🤖 AI Summary
This study addresses the current lack of a systematic synthesis regarding the application, design patterns, and research gaps of large language model (LLM)-driven pedagogical agents in education. Following the PRISMA-ScR guidelines, the authors conducted a scoping review of 52 studies published between November 2022 and January 2025, integrating literature from five major databases through bibliometric and qualitative analyses. They propose an innovative four-dimensional design framework—encompassing interaction modality, domain scope, role complexity, and system integration—to elucidate the distinctive deployment characteristics of such agents across K–12, higher education, and informal learning contexts. The review also identifies emerging trends, including multi-agent systems, virtual student simulation, and integration with immersive technologies, while highlighting critical ethical challenges related to privacy, content accuracy, and learner autonomy, thereby charting directions for future research.
📝 Abstract
This scoping review examines the emerging field of Large Language Model (LLM)-based pedagogical agents in educational settings.
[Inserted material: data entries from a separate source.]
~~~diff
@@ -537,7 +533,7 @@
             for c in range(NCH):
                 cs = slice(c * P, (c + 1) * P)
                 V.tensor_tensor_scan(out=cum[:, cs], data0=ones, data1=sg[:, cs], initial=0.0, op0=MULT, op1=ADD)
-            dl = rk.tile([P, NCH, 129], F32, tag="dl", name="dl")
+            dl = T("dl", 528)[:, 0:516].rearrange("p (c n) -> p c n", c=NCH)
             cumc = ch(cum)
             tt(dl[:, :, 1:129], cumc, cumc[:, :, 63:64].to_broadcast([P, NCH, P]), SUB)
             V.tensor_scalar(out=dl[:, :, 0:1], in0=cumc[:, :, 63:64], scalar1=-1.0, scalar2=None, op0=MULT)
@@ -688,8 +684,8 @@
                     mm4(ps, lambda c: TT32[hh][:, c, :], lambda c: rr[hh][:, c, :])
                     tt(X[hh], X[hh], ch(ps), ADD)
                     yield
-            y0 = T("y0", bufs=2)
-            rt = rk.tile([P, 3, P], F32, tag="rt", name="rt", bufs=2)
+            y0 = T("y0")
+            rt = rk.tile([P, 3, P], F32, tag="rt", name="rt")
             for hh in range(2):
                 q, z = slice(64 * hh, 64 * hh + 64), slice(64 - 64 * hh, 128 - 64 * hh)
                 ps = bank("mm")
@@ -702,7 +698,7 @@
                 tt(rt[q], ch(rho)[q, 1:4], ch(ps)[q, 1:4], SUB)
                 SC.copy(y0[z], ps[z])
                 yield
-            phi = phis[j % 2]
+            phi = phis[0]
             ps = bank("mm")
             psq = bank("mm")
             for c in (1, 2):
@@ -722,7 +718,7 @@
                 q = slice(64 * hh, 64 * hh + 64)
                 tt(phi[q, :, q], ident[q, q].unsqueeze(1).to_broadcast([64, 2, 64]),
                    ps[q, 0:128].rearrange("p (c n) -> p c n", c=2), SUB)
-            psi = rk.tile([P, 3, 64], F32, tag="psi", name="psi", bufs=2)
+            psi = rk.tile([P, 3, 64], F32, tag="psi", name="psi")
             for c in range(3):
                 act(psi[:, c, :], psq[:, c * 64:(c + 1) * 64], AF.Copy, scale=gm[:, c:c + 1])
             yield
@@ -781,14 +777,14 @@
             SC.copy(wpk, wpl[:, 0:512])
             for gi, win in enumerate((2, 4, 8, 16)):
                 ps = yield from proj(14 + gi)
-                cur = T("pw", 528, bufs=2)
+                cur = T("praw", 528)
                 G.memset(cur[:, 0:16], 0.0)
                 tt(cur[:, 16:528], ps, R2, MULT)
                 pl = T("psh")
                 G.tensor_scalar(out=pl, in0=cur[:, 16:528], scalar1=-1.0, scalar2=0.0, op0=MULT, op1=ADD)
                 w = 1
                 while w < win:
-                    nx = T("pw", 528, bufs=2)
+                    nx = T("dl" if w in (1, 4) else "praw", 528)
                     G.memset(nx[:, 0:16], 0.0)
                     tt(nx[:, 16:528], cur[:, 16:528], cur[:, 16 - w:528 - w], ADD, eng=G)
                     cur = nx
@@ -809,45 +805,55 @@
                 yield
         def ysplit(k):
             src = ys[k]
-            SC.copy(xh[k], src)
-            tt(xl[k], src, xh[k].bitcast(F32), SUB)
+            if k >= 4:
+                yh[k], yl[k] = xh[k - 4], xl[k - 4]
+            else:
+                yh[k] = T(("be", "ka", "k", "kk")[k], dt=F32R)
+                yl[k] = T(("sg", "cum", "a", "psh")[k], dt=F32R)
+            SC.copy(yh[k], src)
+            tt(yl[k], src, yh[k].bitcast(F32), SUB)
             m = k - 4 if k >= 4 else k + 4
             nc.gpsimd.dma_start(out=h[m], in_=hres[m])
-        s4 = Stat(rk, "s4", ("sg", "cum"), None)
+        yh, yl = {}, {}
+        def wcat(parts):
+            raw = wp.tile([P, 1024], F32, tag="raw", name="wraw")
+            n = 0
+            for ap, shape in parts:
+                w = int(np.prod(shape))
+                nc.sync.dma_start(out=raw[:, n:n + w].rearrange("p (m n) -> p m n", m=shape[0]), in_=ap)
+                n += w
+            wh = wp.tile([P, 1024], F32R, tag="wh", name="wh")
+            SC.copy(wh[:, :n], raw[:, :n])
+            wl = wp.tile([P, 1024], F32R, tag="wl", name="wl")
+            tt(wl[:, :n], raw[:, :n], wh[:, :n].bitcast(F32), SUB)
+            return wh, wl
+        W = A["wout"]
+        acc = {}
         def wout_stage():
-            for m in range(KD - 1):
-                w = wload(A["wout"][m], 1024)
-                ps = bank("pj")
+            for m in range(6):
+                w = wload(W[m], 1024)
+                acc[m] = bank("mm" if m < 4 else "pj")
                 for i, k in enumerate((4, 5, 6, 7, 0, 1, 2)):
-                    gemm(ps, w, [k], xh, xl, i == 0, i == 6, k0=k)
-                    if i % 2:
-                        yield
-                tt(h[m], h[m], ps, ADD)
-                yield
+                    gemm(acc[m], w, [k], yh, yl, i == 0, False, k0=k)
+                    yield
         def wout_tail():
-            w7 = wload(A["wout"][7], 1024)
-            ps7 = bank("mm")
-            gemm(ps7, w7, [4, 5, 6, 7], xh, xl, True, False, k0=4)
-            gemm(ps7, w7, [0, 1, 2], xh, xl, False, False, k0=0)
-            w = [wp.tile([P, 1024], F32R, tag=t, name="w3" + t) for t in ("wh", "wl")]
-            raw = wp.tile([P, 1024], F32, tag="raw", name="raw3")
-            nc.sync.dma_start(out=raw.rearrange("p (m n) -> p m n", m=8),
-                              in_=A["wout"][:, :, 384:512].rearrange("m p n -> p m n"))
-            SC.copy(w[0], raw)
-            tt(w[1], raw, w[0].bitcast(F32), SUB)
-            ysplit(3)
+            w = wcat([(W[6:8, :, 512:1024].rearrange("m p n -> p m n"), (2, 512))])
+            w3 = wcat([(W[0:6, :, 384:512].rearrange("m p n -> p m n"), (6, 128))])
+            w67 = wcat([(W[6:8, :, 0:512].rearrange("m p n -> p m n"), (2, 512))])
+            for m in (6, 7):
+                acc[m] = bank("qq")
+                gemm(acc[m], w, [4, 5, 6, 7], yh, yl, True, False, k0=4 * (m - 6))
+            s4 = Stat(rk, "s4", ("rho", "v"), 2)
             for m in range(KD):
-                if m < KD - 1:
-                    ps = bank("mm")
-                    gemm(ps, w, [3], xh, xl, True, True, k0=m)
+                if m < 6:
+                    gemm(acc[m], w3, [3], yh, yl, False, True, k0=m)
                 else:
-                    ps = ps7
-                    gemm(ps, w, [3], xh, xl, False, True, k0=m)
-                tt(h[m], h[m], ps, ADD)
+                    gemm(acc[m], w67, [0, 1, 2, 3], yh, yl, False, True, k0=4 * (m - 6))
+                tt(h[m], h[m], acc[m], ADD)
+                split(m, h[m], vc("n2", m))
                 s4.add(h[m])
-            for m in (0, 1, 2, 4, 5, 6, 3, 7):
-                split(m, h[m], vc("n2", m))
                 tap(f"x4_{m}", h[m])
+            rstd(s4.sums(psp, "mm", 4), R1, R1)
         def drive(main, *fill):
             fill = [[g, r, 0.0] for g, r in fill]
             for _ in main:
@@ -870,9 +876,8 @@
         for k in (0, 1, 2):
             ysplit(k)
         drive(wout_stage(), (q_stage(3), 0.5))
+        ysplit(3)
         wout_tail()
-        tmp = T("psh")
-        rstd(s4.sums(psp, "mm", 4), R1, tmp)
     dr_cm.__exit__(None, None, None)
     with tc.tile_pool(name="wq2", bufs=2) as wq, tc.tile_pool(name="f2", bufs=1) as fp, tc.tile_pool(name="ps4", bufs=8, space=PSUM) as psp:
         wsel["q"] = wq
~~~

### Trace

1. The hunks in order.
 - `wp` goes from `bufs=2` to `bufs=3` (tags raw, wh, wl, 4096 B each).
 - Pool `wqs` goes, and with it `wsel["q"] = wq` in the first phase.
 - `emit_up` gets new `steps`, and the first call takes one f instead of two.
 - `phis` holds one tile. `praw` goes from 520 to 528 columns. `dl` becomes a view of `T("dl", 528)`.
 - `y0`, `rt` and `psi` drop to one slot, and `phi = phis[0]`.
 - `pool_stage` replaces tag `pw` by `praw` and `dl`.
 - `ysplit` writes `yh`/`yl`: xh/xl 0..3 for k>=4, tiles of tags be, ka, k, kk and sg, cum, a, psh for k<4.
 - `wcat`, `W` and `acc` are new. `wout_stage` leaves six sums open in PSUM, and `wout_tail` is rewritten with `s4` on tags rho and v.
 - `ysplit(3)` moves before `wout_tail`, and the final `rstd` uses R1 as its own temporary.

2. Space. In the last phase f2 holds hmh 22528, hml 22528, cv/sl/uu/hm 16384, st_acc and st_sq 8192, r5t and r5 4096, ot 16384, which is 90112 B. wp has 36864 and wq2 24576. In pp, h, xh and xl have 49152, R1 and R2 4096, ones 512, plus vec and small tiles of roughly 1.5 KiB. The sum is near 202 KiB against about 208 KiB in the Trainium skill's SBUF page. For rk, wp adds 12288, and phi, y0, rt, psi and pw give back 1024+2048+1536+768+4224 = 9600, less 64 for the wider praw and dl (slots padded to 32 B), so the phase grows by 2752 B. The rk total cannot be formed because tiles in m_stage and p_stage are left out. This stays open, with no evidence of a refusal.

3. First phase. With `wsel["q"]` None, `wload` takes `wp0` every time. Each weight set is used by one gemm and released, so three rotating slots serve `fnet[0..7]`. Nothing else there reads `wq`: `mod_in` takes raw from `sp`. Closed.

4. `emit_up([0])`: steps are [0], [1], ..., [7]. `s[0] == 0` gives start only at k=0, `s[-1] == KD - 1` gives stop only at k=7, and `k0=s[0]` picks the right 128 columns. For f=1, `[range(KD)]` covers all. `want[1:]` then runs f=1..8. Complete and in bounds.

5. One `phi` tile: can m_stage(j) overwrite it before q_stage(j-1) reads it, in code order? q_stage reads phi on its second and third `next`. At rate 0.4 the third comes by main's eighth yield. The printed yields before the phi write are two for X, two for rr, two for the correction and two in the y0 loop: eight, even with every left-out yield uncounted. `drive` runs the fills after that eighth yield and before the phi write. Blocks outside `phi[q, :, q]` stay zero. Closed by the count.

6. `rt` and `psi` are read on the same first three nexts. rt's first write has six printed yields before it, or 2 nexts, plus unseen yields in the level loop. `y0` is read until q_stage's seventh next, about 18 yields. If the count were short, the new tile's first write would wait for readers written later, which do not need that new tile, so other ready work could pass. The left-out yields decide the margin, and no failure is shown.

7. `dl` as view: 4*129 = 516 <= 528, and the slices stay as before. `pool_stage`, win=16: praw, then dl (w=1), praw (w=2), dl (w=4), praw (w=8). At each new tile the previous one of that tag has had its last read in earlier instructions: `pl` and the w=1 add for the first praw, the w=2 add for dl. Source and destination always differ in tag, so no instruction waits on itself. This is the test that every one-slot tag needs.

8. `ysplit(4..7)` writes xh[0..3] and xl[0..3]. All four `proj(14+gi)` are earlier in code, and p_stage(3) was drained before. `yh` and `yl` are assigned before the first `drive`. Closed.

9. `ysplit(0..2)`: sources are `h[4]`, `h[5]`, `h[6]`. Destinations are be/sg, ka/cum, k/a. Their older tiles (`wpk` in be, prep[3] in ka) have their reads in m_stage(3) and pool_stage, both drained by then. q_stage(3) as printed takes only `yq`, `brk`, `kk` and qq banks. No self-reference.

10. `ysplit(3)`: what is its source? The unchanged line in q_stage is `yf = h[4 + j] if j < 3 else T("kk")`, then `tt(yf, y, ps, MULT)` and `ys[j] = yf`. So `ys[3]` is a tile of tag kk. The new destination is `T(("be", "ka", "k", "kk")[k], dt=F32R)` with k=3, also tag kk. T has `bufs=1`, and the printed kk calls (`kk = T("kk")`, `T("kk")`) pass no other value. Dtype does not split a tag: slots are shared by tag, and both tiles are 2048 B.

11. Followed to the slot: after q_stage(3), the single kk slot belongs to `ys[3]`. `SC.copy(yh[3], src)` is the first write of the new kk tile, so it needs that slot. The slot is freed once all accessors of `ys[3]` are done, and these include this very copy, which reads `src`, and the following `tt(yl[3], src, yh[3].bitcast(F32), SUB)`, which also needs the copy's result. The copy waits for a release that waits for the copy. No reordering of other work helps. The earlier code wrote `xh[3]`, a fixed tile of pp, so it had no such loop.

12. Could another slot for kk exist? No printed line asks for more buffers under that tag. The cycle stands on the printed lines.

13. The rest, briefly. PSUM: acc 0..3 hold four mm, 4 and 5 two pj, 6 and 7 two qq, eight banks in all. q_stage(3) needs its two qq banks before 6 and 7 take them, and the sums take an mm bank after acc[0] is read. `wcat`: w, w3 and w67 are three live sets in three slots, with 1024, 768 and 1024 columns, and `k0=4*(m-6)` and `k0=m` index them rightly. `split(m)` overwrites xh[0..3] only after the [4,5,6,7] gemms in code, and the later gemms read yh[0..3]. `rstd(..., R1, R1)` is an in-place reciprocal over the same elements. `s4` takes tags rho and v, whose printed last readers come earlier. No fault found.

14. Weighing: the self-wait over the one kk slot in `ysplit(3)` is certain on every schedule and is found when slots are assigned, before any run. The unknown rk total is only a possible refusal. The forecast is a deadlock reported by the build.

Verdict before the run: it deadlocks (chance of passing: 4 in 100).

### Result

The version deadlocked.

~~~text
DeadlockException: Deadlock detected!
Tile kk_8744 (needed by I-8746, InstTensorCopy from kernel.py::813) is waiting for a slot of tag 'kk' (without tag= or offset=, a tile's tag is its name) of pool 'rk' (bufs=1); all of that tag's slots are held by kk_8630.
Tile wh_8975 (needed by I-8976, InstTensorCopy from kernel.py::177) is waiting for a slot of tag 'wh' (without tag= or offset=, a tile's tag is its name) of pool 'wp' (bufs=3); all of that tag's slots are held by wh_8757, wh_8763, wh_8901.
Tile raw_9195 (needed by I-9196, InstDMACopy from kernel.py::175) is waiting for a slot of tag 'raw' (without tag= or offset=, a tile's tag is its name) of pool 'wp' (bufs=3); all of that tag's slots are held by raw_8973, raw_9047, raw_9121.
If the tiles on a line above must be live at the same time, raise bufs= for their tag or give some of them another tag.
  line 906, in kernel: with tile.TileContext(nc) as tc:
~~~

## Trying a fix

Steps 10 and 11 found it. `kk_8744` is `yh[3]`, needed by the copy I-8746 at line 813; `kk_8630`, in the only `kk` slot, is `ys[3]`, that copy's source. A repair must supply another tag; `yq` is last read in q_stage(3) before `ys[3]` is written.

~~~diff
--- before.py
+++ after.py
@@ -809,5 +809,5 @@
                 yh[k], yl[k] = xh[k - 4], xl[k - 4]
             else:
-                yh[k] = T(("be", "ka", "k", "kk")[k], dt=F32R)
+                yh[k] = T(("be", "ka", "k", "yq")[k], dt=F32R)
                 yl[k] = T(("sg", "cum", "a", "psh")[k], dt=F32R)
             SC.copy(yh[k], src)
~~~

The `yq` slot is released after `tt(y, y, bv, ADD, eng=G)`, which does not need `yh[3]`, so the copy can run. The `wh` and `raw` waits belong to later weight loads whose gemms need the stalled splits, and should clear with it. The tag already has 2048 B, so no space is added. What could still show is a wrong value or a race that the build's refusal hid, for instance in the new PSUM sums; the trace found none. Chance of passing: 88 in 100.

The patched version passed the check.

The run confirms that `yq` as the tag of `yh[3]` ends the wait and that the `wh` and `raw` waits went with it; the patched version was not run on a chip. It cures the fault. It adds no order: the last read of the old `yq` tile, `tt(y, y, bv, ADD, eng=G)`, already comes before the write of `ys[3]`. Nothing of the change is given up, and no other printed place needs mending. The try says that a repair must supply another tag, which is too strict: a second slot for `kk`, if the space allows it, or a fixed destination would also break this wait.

While traditional pedagogical agents have been extensively studied, the integration of LLMs represents a transformative advancement with unprecedented capabilities in natural language understanding, reasoning, and adaptation. Following PRISMA-ScR guidelines, we analyzed 52 studies across five major databases from November 2022 to January 2025. Our findings reveal diverse LLM-based agents spanning K-12, higher education, and informal learning contexts across multiple subject domains. We identified four key design dimensions characterizing these agents: interaction approach (reactive vs. proactive), domain scope (domain-specific vs. general-purpose), role complexity (single-role vs. multi-role), and system integration (standalone vs. integrated). Emerging trends include multi-agent systems that simulate naturalistic learning environments, virtual student simulation for agent evaluation, integration with immersive technologies, and combinations with learning analytics. We also discuss significant research gaps and ethical considerations regarding privacy, accuracy, and student autonomy. This review provides researchers and practitioners with a comprehensive understanding of LLM-based pedagogical agents while identifying crucial areas for future development in this rapidly evolving field.